** Opening Material to process block **

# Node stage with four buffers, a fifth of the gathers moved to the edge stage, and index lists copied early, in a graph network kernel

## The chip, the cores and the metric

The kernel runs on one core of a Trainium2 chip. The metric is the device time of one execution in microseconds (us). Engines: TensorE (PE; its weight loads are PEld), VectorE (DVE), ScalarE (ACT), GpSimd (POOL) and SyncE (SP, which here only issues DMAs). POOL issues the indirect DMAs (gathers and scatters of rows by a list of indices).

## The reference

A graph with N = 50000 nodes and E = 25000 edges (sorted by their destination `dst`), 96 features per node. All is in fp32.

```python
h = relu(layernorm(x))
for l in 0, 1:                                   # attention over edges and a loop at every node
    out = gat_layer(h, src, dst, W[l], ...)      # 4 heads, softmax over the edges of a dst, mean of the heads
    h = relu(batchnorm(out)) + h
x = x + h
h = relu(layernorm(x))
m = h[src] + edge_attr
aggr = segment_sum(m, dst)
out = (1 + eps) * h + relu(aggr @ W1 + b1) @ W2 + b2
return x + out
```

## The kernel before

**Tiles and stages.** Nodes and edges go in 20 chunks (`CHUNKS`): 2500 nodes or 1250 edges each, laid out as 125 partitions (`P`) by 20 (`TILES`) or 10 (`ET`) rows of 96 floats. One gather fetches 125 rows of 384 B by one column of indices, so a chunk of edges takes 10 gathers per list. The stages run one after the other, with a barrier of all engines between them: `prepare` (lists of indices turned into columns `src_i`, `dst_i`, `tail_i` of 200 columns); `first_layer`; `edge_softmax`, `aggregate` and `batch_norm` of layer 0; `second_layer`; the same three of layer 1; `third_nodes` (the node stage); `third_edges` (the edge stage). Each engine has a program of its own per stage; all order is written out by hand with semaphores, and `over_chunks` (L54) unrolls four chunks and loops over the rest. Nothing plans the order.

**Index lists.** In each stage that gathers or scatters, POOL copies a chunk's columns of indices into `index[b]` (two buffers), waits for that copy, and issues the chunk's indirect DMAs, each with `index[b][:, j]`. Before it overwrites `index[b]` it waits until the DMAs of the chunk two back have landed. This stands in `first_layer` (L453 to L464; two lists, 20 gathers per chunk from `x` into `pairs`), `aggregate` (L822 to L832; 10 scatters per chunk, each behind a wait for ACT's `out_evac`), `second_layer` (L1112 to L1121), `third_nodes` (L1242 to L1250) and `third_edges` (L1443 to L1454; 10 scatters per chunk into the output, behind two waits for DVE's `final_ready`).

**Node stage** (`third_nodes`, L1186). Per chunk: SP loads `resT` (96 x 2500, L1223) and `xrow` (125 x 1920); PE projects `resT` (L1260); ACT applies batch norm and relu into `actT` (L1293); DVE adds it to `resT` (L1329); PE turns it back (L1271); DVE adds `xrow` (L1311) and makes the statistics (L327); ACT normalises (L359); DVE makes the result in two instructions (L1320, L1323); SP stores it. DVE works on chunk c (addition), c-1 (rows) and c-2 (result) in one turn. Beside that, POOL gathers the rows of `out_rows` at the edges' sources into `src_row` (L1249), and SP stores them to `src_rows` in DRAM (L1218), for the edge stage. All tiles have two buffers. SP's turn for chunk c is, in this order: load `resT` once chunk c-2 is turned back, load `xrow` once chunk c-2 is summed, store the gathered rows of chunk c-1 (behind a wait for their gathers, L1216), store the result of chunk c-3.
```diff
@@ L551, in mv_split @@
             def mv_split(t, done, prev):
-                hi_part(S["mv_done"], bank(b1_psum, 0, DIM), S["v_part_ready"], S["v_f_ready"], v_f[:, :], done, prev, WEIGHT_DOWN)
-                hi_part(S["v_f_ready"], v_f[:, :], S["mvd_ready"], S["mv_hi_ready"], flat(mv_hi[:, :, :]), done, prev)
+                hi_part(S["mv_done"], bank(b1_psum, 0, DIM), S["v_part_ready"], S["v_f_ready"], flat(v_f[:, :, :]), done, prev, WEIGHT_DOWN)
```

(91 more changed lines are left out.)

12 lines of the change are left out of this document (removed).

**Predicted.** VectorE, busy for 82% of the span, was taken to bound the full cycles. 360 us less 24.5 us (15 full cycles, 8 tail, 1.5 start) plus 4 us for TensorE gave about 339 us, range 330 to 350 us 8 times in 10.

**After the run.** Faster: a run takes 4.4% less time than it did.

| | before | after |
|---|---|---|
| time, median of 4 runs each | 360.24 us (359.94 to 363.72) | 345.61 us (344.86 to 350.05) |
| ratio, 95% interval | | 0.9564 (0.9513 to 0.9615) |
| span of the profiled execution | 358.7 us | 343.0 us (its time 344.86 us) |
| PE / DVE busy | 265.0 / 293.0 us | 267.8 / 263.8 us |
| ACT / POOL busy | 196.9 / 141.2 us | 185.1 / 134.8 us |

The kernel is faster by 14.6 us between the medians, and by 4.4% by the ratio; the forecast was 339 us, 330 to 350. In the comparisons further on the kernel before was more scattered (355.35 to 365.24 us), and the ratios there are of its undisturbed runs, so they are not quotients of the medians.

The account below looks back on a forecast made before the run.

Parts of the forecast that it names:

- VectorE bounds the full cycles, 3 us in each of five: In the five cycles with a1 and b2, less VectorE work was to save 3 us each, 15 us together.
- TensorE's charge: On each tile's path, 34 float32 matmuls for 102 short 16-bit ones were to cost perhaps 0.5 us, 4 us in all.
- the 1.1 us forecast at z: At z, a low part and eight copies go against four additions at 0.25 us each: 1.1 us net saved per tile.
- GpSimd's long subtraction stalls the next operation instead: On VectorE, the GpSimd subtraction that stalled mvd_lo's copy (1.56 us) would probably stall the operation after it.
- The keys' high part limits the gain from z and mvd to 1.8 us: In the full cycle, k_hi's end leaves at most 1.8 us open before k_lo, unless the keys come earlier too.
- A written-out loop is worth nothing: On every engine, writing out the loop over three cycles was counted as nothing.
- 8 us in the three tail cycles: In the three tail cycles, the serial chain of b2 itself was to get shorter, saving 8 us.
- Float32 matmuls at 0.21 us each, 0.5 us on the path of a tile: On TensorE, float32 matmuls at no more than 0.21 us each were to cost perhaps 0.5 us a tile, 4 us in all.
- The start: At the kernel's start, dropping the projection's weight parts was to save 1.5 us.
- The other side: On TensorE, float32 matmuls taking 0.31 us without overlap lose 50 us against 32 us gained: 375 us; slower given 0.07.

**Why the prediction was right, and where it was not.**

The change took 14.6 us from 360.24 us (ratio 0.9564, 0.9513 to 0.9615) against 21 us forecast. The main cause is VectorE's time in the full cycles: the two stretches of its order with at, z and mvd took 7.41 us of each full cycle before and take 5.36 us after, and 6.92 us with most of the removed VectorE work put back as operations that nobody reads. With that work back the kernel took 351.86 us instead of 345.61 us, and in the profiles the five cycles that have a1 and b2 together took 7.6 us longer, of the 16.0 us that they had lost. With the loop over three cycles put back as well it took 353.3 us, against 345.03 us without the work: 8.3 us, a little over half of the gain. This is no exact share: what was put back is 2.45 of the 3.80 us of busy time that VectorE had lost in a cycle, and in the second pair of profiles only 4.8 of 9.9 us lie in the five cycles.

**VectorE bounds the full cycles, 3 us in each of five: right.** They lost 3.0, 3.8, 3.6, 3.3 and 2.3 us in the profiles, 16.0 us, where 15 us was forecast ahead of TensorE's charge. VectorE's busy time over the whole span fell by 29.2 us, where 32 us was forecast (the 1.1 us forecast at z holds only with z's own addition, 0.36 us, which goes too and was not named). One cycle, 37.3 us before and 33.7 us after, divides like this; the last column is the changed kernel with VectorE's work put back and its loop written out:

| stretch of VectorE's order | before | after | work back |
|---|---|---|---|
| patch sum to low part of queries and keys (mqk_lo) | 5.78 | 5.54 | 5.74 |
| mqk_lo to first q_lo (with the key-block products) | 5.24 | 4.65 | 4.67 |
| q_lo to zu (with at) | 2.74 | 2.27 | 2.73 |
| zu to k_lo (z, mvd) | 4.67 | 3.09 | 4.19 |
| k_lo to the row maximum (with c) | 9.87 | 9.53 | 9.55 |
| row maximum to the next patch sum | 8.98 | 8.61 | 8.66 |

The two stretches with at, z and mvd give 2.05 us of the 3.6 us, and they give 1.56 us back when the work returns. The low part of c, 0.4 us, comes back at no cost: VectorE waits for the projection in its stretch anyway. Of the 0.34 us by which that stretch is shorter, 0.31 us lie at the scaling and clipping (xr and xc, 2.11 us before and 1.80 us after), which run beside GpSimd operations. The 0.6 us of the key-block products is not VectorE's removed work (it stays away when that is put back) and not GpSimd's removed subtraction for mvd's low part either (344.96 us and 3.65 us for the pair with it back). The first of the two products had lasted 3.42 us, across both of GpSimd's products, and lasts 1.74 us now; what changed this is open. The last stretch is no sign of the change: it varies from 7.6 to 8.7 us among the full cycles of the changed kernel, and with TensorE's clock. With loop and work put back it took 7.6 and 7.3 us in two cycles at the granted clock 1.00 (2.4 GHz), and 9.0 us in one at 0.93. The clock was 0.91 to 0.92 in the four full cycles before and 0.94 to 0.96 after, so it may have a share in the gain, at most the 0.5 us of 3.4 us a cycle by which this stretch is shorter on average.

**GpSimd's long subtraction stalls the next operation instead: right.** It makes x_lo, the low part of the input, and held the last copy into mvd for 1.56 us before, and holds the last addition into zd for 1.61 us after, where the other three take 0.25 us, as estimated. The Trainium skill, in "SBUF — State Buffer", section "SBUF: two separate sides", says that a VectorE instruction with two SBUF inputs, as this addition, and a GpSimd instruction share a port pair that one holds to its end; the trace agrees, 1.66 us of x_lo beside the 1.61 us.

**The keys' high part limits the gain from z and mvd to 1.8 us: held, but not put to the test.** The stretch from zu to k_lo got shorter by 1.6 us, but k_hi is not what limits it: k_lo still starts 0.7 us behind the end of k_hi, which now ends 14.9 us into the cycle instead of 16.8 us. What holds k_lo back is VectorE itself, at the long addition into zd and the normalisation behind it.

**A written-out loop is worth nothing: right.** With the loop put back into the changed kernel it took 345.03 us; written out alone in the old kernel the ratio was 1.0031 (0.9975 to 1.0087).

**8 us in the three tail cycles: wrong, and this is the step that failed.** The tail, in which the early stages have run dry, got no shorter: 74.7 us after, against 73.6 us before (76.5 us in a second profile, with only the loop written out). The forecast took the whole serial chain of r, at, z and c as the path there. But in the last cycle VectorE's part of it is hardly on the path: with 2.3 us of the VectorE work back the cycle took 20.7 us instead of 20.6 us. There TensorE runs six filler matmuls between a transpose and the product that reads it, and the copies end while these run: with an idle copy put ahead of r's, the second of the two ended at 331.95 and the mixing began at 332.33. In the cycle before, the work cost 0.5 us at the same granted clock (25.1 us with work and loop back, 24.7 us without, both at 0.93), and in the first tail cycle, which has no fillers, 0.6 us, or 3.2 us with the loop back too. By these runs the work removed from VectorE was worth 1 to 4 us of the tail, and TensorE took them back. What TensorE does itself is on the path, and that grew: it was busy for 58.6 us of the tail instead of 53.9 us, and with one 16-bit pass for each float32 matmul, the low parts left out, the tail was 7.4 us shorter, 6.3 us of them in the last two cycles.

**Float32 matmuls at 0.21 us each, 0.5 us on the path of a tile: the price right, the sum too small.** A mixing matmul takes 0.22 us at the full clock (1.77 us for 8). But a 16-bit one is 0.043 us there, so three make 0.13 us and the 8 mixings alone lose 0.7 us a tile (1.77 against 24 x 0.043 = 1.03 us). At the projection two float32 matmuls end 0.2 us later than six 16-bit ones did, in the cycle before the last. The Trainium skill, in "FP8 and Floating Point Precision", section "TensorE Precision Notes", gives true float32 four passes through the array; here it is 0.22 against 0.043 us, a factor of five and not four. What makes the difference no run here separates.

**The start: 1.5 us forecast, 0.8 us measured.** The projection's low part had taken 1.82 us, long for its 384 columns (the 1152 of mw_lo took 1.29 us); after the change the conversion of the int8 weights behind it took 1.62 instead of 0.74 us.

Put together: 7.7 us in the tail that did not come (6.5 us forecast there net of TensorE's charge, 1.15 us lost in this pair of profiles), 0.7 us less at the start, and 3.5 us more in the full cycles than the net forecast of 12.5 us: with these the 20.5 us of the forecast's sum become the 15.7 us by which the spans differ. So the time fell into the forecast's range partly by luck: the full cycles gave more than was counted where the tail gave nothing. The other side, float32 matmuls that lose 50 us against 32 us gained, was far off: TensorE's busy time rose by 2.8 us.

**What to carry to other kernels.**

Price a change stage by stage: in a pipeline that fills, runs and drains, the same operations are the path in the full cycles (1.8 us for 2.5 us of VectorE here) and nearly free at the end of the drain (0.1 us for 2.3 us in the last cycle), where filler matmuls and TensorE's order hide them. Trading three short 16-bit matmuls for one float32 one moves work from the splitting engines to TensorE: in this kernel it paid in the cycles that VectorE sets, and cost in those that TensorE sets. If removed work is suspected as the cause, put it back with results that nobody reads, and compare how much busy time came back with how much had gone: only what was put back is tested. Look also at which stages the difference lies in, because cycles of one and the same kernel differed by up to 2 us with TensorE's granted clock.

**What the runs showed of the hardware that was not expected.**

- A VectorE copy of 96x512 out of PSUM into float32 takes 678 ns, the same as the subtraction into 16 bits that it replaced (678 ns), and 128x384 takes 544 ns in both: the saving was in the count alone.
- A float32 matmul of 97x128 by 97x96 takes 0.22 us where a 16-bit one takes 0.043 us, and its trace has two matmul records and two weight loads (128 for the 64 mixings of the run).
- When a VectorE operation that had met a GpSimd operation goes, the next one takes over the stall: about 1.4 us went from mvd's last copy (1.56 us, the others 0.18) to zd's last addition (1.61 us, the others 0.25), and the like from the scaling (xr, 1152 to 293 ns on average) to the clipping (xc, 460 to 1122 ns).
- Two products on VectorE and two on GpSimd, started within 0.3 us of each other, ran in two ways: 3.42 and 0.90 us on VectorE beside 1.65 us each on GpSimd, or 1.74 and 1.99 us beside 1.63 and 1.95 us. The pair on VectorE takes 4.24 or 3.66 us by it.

** Closing Material to process block **

* [The problem]:
Please write out, exactly as they appear above, only the lines in the stretch from the line with "4.65 | 4.67 |" through the line with "8.61 | 8.66 |".

* [Answer to this exercise]:
| mqk_lo to first q_lo (with the key-block products) | 5.24 | 4.65 | 4.67 |
| q_lo to zu (with at) | 2.74 | 2.27 | 2.73 |
| zu to k_lo (z, mvd) | 4.67 | 3.09 | 4.19 |
| k_lo to the row maximum (with c) | 9.87 | 9.53 | 9.55 |
| row maximum to the next patch sum | 8.98 | 8.61 | 8.66 |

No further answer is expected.